Nikolai Chernyshevskii and Ayn Rand: Russian Nihilism Travels to America argues that the core commitments of the nihilist movement of the 1860’s made their way to 20th century America via the thought of Ayn Rand. While mid-nineteenth-century Russian nihilism has generally been seen as part of a radical tradition that culminated in the Bolshevik Revolution of 1917, the author argues that nihilism’s intellectual trajectory was in fact quite different. Analysis of such sources as Nikolai Chernyshevskii’s What is to Be Done? (1863) and Ayn Rand’s Atlas Shrugged (1957), archival research in Rand’s papers, and broad attention to late-nineteenth century Russian intellectual history all lead the author to conclude that nihilism’s legacy is deeply implicated in one of America’s most widely-read philosophers of capitalism and libertarian freedom.

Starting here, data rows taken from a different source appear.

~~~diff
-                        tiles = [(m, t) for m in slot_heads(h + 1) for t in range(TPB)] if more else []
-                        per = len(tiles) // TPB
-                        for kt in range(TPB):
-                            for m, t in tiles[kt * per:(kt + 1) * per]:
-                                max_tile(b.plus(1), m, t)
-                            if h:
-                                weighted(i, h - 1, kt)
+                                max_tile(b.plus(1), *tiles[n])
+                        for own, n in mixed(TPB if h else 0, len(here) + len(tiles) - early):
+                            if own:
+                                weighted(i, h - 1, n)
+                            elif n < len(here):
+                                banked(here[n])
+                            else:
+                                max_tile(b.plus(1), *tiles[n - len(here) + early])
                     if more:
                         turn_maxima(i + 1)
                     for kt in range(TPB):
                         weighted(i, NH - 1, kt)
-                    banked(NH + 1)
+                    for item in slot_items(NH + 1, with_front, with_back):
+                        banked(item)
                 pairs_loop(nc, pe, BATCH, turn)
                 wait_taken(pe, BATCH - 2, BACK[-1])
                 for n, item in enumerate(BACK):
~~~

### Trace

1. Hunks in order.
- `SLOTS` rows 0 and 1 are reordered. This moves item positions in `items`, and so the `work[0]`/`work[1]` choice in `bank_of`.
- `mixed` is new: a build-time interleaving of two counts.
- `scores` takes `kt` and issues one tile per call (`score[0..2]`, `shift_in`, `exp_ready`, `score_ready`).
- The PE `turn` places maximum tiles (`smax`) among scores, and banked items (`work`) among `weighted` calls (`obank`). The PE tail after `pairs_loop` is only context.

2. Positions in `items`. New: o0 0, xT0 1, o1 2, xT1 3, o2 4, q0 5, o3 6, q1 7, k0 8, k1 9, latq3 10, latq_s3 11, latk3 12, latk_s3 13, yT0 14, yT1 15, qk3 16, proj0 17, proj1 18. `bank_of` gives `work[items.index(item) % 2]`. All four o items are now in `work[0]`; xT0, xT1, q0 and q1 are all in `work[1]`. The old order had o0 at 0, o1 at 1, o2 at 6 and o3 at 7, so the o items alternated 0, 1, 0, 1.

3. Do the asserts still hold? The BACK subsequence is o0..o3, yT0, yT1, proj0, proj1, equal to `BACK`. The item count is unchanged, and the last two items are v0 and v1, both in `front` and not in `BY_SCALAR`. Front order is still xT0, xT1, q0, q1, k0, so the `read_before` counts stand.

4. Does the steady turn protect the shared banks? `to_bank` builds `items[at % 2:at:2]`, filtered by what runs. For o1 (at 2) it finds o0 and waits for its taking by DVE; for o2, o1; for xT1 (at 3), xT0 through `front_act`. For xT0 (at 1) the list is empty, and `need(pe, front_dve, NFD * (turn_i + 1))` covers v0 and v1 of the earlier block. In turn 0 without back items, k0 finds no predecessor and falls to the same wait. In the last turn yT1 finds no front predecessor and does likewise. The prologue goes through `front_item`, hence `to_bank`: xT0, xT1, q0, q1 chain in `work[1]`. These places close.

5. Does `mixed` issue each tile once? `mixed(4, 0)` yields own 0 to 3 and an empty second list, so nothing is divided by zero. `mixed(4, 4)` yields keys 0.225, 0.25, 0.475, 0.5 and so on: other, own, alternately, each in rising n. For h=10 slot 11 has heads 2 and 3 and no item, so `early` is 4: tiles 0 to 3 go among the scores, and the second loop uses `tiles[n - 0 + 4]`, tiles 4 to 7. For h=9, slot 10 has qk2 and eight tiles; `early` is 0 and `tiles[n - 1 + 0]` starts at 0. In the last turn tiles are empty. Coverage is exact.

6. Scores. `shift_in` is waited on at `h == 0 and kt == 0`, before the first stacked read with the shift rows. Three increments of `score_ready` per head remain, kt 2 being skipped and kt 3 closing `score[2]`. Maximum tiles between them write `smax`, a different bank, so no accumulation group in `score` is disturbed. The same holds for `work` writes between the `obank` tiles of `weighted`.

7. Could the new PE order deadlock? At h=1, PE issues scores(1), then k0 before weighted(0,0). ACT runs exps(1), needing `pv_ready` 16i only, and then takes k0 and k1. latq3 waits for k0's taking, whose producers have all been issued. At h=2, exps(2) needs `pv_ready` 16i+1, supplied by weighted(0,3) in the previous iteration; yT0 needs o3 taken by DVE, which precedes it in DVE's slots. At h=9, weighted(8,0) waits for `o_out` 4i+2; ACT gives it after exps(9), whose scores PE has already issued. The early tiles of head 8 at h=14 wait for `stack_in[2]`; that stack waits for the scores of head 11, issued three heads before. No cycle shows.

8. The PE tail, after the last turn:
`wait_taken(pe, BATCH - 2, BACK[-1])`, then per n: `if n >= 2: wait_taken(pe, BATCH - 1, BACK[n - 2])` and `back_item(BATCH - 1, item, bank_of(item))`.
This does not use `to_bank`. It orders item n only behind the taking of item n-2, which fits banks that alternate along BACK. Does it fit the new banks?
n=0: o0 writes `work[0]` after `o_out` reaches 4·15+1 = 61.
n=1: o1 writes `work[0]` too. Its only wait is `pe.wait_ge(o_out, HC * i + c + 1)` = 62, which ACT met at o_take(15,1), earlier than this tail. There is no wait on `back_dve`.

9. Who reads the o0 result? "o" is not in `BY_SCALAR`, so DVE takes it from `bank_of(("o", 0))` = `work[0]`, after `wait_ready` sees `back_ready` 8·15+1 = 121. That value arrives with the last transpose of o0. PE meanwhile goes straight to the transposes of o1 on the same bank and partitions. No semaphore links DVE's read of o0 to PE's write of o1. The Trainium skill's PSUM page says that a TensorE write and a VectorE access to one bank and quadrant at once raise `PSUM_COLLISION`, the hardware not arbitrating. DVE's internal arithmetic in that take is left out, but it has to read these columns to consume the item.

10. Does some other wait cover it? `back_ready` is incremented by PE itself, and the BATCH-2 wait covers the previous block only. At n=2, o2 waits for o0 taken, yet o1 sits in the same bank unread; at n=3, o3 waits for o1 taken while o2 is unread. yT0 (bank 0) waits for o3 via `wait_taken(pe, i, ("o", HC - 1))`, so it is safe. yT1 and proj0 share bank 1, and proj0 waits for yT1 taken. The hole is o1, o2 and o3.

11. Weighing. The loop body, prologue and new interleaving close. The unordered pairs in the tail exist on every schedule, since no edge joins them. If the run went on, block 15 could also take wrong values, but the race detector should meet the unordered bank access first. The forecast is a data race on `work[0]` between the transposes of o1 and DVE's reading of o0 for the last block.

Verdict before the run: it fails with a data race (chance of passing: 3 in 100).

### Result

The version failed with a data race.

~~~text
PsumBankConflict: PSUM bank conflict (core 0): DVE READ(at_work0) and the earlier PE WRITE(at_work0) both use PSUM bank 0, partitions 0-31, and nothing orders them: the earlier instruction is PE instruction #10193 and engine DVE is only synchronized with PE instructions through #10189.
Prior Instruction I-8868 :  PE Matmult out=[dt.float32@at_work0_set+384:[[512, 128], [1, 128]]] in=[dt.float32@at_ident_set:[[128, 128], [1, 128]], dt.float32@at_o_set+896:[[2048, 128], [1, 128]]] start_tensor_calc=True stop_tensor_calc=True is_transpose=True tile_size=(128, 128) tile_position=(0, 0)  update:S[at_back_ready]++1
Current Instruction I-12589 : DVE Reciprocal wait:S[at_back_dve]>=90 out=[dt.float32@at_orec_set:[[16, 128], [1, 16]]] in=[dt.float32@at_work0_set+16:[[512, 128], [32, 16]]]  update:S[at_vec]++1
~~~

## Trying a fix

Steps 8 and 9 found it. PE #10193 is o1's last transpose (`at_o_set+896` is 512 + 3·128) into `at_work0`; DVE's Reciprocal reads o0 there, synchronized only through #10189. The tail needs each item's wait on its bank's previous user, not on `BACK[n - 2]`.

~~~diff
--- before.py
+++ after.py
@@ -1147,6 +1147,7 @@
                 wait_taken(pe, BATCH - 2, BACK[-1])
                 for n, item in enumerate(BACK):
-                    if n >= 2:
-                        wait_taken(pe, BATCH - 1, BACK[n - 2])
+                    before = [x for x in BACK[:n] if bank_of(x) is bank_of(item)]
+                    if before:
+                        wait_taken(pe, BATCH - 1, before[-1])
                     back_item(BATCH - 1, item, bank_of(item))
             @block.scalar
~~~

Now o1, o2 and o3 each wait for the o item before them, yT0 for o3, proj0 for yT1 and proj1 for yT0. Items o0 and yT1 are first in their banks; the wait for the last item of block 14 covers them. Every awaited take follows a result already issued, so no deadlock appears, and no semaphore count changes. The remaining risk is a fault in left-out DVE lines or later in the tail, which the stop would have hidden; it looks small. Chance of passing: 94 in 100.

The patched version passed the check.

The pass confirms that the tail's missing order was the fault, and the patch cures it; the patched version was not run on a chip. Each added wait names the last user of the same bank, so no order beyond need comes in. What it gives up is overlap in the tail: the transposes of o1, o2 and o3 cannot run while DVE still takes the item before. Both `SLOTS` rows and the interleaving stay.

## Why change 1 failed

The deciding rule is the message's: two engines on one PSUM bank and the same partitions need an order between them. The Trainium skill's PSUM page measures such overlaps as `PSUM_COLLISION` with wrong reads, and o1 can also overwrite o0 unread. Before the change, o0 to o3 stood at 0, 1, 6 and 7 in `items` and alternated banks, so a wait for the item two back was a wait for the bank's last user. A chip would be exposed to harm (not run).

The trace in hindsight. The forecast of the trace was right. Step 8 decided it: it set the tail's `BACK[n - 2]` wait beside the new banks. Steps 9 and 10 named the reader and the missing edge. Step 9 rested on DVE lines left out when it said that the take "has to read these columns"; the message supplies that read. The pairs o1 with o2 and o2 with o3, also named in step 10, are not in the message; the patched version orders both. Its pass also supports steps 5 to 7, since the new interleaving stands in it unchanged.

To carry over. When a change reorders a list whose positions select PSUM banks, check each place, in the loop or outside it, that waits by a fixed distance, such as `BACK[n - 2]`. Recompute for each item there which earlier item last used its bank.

Spell Sisters Sophia the Flame Sister

Spell Sisters  Sophia the Flame Sister
Author: Amber Castle
Publsiher: Simon and Schuster
Total Pages: 101
Release: 2012-03-01
Genre: Juvenile Fiction
ISBN: 9780857076908

Download Spell Sisters Sophia the Flame Sister Book in PDF, Epub and Kindle

When eleven-year-old Gwen ventures into the forest beyond her castle home she comes across the magical island of Avalon and her life changes forever. The lady of the lake, Nineve, asks Gwen to embark on a quest to protect the enchanted island of Avalon from the evil sorceress Morgana la Fay. Morgana has imprisoned the eight Spell Sisters of Avalon throughout the kingdom and stolen their magical powers. It's up to Gwen, her best friend Flora and a very special horse named Moonlight to find the sisters and return them to Avalon before its magic is lost forever. In this first adventure Gwen and Flora search for Sophia the Flame Sister who Morgana has imprisoned in an enchanted forest. Can the girls save her and help to restore the magic of fire to Avalon?

Heterodox Shakespeare

Heterodox Shakespeare
Author: Sean Benson
Publsiher: Rowman & Littlefield
Total Pages: 175
Release: 2017-02-09
Genre: Literary Criticism
ISBN: 9781683930266

Download Heterodox Shakespeare Book in PDF, Epub and Kindle

The last quarter century has seen a “turn to religion” in Shakespeare studies as well as competing assertions by secular critics that Shakespeare’s plays reflect profound skepticism and even dismissal of the truth claims of revealed religion. This divide, though real, obscures the fact that Shakespeare often embeds both readings within the same play. This book is the first to propose an accommodation between religious and secular readings of the plays. Benson argues that Shakespeare was neither a mere debunker of religious orthodoxies nor their unquestioning champion. Religious inquiry in his plays is capacious enough to explore religious orthodoxy and unorthodoxy, everything from radical belief and the need to tolerate religious dissent to the possibility of God’s nonexistence. Shakespeare’s willingness to explore all aspects of religious and secular life, often simultaneously, is a mark of his tremendous intellectual range. Taking the heterodox as his focus, Benson examines five figures and ideas on the margins of the post-Reformation English church: nonconforming puritans such as Malvolio as well as physical revenants—the walking dead—whom Shakespeare alludes to and features so tantalizingly in Hamlet. Benson applies what Keats called Shakespeare’s “negative capability”—his ability to treat both sides of an issue equally and without prejudice—to show that Shakespeare considers possible worlds where God is intimately involved in the lives of persons and, in the very same play, a world in which God may not even exist. Benson demonstrates both that the range of Shakespeare’s investigation of religious questions is more daring than has previously been thought, and that the distinction between the sacred and the profane, between the orthodox and the unorthodox, is one that Shakespeare continually engages.